Noch gilt: andere Länder, andere Kontaktbeschränkungen
Der Beschluss des OVG erging auf Basis eines Normenkontroll-eilverfahrens gem. § 47 Abs. 1 Nr. 2, Abs. 6 VwGO, in Niedersachsen eröffnet gem. § 75 NJG. Der Beschluss wirkt nach Abs. 5 S. 2 des § 47 VwGO zwar gegenüber allen, jedoch naturgemäß nicht über die Landesgrenzen hinaus. Ein Blick auf einige Nachbarländer zeigt, dass die Begrenzung auf fünf Personen und zwei Haushalte noch intakt ist: in Nordrhein-Westfalen (§ 2 Abs. 2 Nr. 1b Coronaschutzverordnung), ebenso in Bremen (§ 2 Abs. 1 S. 1 Coronaverordnung) und Schleswig-Holstein (§ 2 Abs. 4 S. 1 Nr. 3, S. 4 Corona-Bekämpfungsverordnung).

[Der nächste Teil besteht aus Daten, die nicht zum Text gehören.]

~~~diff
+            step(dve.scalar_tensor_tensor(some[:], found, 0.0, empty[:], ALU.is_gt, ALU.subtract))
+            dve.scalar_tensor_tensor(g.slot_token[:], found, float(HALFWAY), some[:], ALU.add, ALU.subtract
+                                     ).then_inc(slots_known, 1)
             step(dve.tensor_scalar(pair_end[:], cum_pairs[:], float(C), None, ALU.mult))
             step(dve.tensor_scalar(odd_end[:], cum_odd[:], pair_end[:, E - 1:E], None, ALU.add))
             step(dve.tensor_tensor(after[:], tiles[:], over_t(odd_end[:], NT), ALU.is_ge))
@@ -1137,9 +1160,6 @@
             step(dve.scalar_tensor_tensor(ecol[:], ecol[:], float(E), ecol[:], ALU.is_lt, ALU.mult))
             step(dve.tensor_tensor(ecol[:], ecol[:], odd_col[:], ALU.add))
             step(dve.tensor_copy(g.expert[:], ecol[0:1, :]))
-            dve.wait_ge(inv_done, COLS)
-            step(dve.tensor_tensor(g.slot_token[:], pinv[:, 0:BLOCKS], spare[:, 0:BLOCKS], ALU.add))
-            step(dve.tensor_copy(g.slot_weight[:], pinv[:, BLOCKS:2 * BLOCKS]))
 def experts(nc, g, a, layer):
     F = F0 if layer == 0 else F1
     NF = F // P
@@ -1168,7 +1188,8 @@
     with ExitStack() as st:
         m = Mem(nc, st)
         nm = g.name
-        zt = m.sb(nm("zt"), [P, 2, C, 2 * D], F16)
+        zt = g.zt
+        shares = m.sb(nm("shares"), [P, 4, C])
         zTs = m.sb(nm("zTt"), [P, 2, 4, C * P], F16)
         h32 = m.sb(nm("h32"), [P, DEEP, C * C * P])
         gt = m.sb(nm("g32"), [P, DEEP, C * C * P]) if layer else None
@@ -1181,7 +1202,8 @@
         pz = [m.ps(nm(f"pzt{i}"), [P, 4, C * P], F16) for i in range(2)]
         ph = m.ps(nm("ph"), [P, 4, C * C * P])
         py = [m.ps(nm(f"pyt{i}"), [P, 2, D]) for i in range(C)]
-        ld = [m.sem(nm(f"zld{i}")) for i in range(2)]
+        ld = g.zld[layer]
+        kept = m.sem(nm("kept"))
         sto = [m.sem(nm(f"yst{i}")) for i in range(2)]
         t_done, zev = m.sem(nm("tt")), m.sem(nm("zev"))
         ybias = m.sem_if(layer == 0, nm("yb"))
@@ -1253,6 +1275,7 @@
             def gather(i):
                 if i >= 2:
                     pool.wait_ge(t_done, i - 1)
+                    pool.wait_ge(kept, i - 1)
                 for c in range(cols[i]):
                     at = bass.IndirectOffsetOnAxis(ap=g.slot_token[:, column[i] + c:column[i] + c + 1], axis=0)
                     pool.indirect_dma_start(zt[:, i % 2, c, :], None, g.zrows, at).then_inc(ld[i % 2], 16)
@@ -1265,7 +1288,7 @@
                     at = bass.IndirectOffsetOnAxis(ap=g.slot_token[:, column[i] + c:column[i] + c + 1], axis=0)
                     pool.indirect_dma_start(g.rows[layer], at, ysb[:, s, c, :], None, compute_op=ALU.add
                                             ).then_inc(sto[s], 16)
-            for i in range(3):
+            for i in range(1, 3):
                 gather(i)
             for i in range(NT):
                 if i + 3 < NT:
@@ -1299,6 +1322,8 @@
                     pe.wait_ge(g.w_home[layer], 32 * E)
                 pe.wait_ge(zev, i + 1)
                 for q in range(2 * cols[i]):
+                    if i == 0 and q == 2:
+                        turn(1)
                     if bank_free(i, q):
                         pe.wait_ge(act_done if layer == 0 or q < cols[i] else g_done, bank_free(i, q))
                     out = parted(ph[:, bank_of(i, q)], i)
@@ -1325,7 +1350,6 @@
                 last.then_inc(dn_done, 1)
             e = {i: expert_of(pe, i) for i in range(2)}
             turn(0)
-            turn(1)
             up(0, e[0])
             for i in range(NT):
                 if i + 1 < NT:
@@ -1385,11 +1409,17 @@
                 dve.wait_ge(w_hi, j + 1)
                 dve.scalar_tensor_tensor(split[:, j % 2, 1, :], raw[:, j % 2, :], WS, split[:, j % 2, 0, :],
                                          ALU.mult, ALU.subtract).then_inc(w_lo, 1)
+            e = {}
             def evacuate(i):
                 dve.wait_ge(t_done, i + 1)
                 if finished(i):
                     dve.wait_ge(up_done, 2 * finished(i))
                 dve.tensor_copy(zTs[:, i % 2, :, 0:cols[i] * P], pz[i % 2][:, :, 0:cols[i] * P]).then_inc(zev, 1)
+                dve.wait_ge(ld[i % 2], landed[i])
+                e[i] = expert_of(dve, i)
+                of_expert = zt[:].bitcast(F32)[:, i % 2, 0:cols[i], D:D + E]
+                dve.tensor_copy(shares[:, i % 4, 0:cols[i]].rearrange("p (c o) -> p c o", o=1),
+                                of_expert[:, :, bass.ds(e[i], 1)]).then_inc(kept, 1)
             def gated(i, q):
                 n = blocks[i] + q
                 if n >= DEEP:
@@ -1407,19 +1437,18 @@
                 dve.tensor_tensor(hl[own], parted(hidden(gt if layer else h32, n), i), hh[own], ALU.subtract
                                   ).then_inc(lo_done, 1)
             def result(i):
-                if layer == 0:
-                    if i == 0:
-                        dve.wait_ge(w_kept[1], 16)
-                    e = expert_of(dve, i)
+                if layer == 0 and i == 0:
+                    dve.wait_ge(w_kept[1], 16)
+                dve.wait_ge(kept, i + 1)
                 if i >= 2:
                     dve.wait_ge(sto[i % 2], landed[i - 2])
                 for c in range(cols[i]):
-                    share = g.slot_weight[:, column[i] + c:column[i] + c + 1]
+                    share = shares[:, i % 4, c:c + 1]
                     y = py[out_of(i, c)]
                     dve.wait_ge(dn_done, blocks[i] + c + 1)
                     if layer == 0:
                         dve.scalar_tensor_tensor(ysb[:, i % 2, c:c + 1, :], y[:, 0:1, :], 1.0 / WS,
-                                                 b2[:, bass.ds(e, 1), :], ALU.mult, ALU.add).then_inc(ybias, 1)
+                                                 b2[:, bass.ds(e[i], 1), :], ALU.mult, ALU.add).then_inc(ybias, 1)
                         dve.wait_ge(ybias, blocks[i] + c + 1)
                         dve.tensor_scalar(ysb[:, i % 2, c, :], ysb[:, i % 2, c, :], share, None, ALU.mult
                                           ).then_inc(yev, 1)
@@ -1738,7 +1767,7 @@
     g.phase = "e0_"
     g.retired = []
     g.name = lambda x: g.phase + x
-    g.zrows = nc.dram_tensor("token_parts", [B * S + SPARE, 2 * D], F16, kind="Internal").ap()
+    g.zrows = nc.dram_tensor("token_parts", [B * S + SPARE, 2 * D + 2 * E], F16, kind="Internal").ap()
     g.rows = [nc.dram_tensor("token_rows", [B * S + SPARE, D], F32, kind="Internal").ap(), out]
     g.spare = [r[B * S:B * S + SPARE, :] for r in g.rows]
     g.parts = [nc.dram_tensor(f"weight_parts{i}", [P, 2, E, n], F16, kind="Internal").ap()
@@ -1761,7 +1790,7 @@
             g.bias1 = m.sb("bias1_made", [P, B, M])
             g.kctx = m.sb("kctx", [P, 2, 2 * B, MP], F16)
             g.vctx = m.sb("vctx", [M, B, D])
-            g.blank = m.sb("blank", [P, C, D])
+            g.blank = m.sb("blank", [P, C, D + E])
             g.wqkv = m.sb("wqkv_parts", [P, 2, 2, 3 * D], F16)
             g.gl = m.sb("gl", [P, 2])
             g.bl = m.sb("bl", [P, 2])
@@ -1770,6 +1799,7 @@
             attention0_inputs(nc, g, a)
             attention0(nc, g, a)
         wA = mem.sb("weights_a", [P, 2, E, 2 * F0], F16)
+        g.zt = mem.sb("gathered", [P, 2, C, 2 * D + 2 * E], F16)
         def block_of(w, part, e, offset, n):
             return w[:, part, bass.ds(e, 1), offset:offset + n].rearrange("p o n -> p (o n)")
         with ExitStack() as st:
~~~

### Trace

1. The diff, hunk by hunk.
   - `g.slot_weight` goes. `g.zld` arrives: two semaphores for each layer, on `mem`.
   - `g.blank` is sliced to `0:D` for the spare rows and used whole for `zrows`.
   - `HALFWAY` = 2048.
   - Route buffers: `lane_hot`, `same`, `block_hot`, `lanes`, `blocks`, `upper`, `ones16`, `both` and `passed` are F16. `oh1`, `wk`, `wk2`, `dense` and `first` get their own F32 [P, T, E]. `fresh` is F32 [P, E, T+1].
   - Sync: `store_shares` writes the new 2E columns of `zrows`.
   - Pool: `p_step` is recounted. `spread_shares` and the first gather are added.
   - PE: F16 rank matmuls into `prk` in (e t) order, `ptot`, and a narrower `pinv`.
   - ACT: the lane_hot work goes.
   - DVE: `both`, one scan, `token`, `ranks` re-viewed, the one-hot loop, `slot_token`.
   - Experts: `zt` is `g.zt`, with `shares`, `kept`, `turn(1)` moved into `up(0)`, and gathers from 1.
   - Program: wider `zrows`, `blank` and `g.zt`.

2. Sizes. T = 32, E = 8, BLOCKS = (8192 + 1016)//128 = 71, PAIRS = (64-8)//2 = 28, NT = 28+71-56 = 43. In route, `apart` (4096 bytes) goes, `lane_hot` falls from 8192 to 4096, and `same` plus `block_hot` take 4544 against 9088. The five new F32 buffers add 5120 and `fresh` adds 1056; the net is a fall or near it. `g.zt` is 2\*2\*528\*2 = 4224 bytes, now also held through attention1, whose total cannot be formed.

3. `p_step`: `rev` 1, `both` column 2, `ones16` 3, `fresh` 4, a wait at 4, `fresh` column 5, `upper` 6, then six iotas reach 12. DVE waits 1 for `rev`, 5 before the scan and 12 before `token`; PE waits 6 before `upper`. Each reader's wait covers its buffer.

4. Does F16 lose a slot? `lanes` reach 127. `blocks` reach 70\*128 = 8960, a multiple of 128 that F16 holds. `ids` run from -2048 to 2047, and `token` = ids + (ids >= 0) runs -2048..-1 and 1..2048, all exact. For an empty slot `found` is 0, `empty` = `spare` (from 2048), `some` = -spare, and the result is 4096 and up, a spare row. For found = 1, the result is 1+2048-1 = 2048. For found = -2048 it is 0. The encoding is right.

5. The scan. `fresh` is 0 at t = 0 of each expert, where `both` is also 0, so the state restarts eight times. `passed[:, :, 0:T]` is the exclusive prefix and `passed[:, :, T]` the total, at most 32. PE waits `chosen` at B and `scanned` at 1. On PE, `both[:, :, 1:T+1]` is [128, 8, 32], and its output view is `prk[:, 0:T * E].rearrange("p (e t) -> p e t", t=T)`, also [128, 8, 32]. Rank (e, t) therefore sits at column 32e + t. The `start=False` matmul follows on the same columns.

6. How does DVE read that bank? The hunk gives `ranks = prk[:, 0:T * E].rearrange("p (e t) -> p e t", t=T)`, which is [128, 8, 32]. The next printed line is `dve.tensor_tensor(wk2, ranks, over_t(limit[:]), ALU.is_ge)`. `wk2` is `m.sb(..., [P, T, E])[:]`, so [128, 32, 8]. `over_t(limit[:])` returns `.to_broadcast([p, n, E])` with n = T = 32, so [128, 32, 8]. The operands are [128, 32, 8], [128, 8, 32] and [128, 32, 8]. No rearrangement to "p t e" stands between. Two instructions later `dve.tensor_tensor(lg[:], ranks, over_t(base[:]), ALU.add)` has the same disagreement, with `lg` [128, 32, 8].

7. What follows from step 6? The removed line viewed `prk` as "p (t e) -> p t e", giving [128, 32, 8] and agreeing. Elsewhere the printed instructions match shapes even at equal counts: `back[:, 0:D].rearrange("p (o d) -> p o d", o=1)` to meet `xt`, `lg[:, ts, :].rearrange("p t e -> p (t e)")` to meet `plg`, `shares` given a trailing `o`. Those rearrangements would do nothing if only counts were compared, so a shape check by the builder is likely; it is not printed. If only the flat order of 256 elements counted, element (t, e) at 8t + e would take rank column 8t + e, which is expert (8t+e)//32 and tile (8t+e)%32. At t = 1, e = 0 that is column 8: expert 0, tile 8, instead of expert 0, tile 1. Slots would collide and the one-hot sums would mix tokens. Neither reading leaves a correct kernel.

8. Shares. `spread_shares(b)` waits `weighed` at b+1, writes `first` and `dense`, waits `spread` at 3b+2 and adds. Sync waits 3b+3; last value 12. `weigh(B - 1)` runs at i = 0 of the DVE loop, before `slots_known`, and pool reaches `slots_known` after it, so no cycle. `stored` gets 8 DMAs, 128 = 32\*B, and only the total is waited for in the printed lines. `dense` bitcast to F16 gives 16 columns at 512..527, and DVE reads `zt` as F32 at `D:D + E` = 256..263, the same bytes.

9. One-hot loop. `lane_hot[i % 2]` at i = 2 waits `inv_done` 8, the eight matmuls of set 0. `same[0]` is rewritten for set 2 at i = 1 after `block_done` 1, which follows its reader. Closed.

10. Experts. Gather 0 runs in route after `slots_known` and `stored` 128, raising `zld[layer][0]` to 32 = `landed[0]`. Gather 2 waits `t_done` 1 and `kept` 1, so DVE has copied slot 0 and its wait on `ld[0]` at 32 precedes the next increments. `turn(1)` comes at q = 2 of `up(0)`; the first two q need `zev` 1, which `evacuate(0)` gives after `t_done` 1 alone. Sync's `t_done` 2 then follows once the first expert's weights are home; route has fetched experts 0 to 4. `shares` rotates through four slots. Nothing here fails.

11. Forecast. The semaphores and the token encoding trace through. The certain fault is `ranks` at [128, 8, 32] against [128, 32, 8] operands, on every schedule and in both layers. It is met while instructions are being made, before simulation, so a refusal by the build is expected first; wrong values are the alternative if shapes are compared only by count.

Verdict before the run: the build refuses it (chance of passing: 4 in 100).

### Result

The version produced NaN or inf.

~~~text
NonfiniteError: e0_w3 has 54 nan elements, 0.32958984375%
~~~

Nach der Neuregelung in § 28b Abs. 1 Nr. 1 IfSG bleiben die Kontaktbeschränkungen in Hochinzidenzkommunen gleich: Private Kontakte eines Haushalts mit einer weiteren Person sind unabhängig von der Größe des Haushalts erlaubt. Diese bundeseinheitliche Regelung zwingt dazu – der hier vertretenen Ansicht folgend –, bei einer 7-Tage-Inzidenz von nicht mehr als 100 die Verordnungen in den Ländern anzupassen, die strengere Regelungen zur Kontaktbeschränkung vorsehen. Eine Kontaktbeschränkung, die über die Beschränkung in Hochinzidenzkommunen hinausgeht, ist unangemessen. Hessen ist diesen Schritt bereits gegangen (§ 1 Abs. 1 S. 1 Kontakt- und Betriebsbeschränkungsverordnung alt und neu).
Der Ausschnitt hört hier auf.